Nonetheless, the circle has now turned 360 degrees: Vertical integration is back in favour. Australia’s Macarthur Coal, which supplies a third of the coal used by the world steel industry, has been bought by milling companies eager to secure their own fuel source (Armitage, 2010). ArcelorMittal, the world’s largest steel maker, has restructured into a vertical company, buying iron ore mines from Liberia to Mexico (Armitage, 2010). Anglian Building Products, one of the UK’s largest double-glazing companies, has adopted vertical integration as its business model too, operating glass furnaces, blending its own PVC to extrude into sections, and employing its own van fleet and installation staff. Director Melanie Russell says: “One of the main competitive advantages is that we operate a vertically-integrated service enabling total control of all processes, from initial design, survey, manufacture, fabrication and glazing to final installation and after sales support.” (Armitage, 2010) The resurgence of vertical integration is largely due to the reason that, when vertical integration was in “decline” or “out of fashion”, many companies outsourced their customer services to call-centers, often overseas. However, they lost control of their vital functions which proved unsatisfactory for many companies performances and so companies such as the mobile groups Orange and AT&T Inc, as well as Abbey National bank, now Santander, are among many firms bringing vertical integration back into the limelight.(Armitage, 2010) The resurgence of vertical integration has not been restricted to the UK only, India who has arguably acquired the biggest gain from the outsourcing of customer service has the most to lose due to the return of vertical integration. However, India has also embraced vertical integration. One of its organization, Reliance Industries, stretches from oil production through textiles, to retailing, and Chairman Mukesh Ambani says: “Backward vertical integration has been the cornerstone of the evolution and growth of Resolution.” (Reliance Industries Limited).Another well know Indian organization “Tata” has also recently adopted the same policy, following its purchase of Britain’s Corus steel company by buying vehicle makers Jaguar and Land Rover (BBC,2008)
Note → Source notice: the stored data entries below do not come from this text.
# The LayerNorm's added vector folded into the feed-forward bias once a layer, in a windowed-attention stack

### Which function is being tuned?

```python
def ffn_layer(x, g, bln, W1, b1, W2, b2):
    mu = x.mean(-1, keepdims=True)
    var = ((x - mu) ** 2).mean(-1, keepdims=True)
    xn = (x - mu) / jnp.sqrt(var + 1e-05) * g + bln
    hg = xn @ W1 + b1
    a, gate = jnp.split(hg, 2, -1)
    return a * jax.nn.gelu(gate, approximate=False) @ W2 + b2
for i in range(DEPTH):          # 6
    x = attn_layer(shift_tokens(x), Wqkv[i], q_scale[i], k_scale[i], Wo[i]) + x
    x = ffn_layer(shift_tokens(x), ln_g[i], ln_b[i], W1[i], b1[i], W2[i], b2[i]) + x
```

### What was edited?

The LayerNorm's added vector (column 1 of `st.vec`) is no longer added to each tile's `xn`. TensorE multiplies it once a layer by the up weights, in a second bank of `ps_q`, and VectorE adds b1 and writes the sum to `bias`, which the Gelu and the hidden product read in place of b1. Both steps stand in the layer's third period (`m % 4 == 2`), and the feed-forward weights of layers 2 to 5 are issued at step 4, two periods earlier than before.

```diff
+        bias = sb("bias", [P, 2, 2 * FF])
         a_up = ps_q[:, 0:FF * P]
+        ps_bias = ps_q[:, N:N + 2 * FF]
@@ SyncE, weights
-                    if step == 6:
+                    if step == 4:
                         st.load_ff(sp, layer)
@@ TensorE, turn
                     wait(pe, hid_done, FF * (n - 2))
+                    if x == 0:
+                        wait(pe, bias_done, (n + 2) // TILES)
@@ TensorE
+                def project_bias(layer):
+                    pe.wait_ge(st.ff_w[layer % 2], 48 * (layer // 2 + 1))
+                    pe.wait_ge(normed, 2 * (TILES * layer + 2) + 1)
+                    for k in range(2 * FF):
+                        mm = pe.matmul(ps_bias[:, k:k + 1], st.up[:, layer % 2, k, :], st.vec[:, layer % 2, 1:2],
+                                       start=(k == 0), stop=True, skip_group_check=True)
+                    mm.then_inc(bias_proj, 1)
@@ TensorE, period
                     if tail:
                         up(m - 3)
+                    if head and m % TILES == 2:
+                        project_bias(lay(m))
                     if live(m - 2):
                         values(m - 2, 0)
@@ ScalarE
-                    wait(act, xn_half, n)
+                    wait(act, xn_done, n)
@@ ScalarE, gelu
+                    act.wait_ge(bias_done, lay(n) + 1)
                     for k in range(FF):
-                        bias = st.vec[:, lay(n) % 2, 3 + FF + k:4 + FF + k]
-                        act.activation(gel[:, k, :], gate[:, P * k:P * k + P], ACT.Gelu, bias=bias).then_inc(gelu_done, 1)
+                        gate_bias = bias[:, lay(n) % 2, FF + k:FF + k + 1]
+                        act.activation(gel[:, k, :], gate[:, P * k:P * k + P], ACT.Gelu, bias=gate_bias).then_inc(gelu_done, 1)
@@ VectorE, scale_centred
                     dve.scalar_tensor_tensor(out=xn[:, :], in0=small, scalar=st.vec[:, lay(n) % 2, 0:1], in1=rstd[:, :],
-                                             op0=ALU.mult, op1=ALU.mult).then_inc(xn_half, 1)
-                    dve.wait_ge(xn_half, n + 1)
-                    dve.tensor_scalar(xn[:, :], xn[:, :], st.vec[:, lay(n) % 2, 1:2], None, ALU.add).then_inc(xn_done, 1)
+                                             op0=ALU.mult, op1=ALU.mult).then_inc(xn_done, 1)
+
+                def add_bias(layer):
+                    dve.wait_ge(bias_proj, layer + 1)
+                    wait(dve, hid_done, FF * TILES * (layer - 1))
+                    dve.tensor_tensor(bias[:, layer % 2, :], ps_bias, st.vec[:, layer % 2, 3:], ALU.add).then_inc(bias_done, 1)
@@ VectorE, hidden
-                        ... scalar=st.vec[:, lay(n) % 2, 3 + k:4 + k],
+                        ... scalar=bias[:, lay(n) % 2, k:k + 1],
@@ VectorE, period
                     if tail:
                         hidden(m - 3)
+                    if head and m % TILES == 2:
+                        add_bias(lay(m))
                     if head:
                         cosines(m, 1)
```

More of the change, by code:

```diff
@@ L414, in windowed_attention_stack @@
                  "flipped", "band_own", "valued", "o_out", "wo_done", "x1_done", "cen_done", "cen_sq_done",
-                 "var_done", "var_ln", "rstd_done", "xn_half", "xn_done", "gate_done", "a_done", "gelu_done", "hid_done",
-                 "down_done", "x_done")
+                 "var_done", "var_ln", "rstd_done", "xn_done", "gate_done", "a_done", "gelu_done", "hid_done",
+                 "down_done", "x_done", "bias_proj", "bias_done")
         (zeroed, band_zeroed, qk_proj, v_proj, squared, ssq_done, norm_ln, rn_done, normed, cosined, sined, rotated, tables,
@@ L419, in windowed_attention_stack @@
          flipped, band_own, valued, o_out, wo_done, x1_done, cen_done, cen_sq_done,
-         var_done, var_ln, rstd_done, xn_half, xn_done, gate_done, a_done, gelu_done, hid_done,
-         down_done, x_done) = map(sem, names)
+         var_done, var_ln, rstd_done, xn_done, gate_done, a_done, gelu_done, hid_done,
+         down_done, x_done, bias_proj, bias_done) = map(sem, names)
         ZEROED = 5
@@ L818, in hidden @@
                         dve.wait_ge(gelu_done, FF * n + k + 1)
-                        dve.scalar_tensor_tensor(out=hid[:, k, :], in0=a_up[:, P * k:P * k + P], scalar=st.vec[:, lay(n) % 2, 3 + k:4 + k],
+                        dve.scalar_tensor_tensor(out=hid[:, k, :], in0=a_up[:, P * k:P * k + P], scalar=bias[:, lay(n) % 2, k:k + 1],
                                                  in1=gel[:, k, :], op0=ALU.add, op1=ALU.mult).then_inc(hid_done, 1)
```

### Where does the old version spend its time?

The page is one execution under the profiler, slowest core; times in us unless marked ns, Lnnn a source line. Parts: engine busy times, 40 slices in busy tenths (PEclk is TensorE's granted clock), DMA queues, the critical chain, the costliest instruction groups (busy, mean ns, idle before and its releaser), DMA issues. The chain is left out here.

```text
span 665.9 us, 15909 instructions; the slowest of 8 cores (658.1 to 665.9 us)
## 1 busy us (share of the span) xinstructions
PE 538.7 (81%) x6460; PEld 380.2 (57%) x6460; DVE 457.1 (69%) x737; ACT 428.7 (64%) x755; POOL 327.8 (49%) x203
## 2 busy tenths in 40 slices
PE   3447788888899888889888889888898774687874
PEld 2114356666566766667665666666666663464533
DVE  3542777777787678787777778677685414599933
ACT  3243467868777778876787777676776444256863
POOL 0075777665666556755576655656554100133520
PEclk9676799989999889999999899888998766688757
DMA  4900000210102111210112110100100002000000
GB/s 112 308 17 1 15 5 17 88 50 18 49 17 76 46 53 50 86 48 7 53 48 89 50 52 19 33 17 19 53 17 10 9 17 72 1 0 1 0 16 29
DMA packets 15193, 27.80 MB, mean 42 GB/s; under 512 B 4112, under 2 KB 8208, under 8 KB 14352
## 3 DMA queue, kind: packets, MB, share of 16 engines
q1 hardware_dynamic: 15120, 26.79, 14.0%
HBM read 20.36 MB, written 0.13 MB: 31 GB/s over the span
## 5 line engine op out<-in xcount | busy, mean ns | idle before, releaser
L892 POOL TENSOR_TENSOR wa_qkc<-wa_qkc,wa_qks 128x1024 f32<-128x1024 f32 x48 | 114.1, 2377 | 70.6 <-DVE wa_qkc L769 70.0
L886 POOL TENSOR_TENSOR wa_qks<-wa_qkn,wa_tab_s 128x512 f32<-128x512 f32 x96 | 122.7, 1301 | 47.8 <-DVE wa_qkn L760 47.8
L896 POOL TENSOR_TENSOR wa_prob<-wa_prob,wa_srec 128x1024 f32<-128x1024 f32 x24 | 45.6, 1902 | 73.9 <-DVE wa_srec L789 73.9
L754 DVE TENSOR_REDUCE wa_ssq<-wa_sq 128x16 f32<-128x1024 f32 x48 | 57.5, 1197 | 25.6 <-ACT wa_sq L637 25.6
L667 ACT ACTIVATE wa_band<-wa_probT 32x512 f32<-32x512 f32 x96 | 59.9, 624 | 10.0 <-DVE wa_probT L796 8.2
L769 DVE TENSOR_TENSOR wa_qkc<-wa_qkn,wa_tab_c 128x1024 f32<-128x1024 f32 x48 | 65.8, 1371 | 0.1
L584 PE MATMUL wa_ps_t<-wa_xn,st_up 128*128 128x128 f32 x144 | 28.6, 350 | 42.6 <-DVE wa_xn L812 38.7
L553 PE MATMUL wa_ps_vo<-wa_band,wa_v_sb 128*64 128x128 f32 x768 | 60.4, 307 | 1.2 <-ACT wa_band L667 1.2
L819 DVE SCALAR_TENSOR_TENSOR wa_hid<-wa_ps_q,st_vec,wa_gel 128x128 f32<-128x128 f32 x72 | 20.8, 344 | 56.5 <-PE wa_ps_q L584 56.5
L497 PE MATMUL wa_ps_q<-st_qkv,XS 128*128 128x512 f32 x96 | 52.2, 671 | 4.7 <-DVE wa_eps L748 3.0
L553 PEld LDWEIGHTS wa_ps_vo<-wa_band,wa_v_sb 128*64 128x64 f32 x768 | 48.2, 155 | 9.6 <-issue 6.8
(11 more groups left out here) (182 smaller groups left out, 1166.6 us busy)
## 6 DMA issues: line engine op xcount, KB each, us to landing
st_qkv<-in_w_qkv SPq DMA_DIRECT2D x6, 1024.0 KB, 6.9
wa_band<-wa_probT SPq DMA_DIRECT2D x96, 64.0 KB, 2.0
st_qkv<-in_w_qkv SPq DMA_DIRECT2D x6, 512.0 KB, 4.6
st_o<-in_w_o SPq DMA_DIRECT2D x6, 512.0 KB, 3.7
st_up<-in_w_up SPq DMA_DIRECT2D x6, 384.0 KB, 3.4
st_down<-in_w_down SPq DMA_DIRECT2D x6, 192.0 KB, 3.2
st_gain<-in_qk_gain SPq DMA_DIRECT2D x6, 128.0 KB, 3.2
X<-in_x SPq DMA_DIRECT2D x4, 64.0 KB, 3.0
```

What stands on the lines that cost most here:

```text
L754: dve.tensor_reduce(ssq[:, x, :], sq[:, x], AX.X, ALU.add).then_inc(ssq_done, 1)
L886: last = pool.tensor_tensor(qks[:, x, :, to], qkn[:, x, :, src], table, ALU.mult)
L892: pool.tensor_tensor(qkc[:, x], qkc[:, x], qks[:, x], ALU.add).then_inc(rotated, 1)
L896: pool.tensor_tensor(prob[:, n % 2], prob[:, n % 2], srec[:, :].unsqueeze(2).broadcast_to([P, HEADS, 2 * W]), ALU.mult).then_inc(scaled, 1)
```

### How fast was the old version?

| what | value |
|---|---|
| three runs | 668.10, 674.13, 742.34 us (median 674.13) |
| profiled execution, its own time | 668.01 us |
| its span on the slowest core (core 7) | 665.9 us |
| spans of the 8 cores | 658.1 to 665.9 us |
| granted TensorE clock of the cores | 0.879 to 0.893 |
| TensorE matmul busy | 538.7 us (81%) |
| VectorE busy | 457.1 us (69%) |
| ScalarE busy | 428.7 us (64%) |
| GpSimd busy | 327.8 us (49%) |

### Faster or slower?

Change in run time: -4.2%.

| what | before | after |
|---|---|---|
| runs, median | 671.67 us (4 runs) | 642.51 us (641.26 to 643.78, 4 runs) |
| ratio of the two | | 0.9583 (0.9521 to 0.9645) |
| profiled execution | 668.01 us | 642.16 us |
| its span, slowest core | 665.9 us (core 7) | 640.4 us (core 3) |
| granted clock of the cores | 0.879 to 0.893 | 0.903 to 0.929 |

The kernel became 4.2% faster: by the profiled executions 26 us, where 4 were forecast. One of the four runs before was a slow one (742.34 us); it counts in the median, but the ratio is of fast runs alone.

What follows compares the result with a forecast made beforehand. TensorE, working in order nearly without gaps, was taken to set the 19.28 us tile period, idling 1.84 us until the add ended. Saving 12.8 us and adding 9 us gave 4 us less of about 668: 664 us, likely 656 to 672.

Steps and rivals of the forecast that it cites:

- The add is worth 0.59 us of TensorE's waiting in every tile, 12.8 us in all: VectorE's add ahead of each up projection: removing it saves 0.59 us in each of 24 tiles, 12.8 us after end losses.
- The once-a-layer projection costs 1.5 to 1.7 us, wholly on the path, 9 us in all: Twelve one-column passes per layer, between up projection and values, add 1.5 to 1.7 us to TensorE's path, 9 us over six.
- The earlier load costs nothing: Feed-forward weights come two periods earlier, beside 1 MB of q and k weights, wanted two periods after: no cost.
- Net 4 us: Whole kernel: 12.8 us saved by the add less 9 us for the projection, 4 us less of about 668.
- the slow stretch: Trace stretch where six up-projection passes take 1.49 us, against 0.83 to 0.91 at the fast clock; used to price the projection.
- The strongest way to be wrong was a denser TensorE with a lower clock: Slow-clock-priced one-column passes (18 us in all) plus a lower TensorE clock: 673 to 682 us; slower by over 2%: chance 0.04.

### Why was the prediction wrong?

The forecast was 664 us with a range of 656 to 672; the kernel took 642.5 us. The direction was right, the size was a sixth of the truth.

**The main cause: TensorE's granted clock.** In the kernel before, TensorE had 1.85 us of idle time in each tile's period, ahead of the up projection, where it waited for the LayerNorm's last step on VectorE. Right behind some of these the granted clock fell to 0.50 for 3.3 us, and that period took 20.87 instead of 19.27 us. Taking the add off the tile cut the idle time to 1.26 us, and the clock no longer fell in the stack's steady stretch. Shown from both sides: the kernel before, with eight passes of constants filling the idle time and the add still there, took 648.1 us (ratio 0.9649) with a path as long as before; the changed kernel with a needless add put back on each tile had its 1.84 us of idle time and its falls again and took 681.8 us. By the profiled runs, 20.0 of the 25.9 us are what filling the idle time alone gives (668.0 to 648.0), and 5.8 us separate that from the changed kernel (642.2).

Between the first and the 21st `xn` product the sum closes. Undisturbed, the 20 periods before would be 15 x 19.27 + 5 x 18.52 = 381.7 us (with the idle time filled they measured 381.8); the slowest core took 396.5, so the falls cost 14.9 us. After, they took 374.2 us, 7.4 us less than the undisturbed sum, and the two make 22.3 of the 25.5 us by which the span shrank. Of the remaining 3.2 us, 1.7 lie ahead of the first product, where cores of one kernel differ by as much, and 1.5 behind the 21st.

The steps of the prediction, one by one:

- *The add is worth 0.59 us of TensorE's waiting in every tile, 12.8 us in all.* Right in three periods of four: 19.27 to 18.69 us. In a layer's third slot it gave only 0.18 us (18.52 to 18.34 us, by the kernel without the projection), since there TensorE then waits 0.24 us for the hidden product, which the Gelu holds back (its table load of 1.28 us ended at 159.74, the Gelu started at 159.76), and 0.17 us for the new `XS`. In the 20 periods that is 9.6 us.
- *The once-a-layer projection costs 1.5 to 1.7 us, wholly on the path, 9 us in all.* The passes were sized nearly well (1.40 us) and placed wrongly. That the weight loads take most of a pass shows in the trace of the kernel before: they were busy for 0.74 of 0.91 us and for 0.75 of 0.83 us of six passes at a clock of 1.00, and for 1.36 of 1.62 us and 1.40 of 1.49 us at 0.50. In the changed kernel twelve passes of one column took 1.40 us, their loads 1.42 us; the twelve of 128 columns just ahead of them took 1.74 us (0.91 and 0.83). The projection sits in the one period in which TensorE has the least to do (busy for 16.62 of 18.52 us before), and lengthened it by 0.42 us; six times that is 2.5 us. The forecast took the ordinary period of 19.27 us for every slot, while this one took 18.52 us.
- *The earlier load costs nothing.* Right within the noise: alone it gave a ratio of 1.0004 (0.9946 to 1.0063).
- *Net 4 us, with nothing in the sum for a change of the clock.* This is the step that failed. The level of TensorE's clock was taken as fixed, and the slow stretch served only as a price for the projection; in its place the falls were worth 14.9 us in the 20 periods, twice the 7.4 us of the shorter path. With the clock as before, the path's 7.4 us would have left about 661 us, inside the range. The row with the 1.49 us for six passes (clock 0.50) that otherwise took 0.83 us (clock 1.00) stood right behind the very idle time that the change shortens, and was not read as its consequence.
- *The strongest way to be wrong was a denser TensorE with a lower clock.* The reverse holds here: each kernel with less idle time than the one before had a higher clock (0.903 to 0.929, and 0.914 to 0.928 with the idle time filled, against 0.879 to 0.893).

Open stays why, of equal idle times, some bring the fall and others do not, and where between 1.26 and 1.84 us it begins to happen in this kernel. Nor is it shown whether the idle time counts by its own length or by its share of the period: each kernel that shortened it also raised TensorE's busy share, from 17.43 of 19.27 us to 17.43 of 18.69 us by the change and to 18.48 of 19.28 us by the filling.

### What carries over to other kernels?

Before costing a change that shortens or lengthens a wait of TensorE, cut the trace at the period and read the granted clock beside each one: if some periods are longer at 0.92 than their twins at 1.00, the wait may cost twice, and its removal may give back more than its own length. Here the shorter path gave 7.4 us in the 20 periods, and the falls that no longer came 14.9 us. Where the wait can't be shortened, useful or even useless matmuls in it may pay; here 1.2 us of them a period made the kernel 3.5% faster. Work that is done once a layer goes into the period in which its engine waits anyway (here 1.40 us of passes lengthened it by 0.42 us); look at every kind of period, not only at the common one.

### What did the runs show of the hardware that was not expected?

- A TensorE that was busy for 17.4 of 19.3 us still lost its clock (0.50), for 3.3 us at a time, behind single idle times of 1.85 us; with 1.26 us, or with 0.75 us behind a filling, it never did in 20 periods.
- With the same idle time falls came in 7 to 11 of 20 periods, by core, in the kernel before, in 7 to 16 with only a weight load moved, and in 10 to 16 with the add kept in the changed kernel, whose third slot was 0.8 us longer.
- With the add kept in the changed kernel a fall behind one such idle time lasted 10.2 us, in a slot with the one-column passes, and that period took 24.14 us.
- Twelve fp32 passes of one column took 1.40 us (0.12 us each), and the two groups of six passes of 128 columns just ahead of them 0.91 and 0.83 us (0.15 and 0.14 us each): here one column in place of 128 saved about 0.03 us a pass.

Despite the resurgence of vertical integration, the main brake on this trend may be the fear of governments, that vertical integration is non-competitive. The European Union (EU) blocked General Electric’s $44 billion bid for Honeywell’s (Bloomberg, 2001) since it believed that a combined group would control too much of the jet engines market, while British regulators stepped in to deter Sky television from owning Manchester United Football Club and in 2009 blocked a ticket agency from buying a concert organizer (Armitage,2010). But while trends in organizational structure keep changing, the current wish to control supplies and outlets is making vertical integration popular again.